Replacement of lactate by bicarbonate resulted in a small increase in plasma bicarbonate in adult CAPD patients [207] and also in children treated with Bicavera® [205]. It appeared that the net bicarbonate gain was dependent on the ultrafiltration rate, plasma bicarbonate, and the bicarbonate content of the dialysis solution [208]. A comparison of a bicarbonate/lactate buffer with bicarbonate showed no differences in plasma bicarbonate or lactate concentrations [209, 210]. A randomized controlled clinical study comparing Physioneal® with the conventional solution showed that both solutions were equivalent with regard to plasma bicarbonate level and peritoneal solute transport [211]. A somewhat better ultrafiltration and a lower peritonitis incidence were also reported in that study, but these data have not been confirmed in other studies [212]. In general, no marked acute effects on peritoneal transport are present [213].

Glucose degradation products are low-molecular -weight solutes that are almost completely absorbed during a dialysis dwell. As stated above, GDPs lead to the formation of AGEs at a faster rate than glucose itself. It is therefore interesting that some clinical studies reported a reduction in the serum concentration of some AGEs while on biocompatible solutions. This has been described for total AGE and carboxymethyllysine in patients on TRIO® [214], and for imidazolone and carboxymethyllysine in the Eurobalance trial [204]. However, the decreases are small and the clinical relevance is unknown.

An unexpected effect of Balance® was found on residual renal function, which was better preserved than with the control solution [204]. These results will have to be confirmed to be sure that this effect has not been caused by chance.
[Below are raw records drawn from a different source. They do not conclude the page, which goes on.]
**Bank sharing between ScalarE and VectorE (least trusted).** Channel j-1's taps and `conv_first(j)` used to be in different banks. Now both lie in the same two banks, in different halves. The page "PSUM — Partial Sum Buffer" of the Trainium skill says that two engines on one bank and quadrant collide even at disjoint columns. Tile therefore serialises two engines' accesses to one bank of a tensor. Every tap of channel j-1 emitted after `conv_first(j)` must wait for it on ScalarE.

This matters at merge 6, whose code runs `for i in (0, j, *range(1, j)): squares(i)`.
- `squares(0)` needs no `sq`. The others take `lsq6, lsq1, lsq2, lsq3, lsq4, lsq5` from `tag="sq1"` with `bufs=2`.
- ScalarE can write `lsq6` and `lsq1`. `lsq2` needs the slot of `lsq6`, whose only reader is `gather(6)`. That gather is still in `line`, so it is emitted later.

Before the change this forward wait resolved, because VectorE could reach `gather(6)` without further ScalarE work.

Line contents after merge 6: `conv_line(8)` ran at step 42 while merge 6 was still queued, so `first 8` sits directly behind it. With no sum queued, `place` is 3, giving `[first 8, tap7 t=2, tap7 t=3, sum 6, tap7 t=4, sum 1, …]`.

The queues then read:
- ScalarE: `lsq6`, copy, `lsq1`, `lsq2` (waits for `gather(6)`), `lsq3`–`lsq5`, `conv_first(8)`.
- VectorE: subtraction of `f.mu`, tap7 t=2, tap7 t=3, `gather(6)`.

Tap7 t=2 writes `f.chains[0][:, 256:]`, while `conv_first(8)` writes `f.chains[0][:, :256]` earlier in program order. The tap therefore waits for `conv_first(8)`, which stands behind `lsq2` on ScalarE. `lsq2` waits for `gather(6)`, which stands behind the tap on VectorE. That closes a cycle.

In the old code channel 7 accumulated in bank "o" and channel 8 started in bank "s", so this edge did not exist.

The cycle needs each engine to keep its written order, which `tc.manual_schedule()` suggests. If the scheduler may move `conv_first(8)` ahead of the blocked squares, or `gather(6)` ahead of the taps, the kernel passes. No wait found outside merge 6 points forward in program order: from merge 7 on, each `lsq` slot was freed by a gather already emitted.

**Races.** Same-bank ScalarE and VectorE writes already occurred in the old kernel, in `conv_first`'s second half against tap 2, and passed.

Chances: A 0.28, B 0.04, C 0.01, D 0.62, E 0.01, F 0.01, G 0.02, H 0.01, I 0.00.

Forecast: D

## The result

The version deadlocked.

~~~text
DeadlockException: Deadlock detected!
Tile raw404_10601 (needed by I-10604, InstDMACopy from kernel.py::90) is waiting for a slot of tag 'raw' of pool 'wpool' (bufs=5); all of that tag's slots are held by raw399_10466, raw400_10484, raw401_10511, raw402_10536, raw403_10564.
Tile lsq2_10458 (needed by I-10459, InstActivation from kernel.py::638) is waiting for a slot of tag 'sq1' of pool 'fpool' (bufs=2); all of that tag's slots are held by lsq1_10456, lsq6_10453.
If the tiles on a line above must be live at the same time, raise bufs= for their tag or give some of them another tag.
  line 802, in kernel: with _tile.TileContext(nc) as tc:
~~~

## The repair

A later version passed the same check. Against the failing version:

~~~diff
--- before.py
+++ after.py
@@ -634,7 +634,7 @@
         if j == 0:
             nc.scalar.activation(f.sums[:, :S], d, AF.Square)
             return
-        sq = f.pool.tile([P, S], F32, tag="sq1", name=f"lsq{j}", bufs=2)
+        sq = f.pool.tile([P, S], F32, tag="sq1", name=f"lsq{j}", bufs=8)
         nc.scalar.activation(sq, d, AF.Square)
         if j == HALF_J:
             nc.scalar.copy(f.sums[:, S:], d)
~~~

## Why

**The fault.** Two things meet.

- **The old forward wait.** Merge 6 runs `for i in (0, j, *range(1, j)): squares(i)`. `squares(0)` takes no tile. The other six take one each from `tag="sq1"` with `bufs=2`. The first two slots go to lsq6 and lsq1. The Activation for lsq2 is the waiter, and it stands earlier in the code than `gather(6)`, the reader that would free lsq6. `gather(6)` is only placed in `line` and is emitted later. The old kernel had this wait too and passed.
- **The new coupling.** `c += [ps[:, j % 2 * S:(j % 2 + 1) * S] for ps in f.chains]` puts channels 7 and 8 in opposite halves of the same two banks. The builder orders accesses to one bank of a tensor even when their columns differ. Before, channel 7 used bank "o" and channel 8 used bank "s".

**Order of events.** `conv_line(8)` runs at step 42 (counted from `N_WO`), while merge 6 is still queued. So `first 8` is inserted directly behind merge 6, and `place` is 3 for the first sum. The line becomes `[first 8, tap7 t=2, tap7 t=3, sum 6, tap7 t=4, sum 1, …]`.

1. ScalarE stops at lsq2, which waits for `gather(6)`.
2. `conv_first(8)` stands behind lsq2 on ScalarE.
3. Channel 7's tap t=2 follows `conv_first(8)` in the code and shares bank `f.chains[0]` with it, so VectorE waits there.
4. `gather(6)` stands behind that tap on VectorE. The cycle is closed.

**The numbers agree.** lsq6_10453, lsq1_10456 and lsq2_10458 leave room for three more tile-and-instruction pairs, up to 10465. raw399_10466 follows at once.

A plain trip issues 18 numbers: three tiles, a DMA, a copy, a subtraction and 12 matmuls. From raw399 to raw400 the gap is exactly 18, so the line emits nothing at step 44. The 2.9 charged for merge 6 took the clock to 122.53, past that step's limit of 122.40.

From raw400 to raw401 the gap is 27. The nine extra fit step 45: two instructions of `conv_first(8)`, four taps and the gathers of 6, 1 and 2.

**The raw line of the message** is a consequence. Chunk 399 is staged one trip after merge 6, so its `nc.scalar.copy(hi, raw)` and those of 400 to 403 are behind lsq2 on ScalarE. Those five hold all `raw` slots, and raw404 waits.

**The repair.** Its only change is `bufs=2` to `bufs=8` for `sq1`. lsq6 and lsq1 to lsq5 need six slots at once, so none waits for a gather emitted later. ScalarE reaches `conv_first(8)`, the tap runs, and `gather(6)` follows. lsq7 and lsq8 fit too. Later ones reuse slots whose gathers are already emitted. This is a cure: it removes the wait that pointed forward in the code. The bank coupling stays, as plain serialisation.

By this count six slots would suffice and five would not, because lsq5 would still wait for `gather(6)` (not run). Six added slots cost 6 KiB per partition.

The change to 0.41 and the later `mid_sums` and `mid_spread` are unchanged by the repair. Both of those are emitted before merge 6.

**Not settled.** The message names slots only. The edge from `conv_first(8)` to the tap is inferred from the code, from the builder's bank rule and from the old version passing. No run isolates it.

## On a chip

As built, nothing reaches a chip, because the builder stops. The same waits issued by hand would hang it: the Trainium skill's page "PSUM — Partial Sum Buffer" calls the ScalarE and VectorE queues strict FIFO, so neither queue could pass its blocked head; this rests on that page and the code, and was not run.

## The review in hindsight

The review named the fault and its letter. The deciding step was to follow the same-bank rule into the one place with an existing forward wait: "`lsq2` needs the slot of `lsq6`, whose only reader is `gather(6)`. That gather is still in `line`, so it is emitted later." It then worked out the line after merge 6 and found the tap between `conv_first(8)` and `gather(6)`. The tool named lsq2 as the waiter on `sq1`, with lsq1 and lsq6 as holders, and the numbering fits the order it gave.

Another unexpected finding comes from the retrospective analysis done in Korea, where patient survival on Balance® was reported to be higher compared to treatment with conventional dialysis solutions [215]. However, the study has some methodological flaws, making the interpretation difficult. Obviously, more studies are required.

The Place of Biocompatible Solutions in Modern Peritoneal Dialysis

In vitro data, animal studies, and ex vivo data have shown beneficial effects of solutions with a reduced content of GDPs, often in combination with a higher pH and the inclusion of bicarbonate as a buffer. Clinical studies have not shown inferiority compared to the conventional solutions, and have shown some benefits, like less pain on infusion and lower serum levels of advanced glycosylation end products. It is noteworthy that, at present, the authors are not aware of any patient who developed encapsulating peritoneal sclerosis after treatment with biocompatible solutions exclusively. However, the results of more long-term studies will have to be known before determining their place in routine peritoneal dialysis.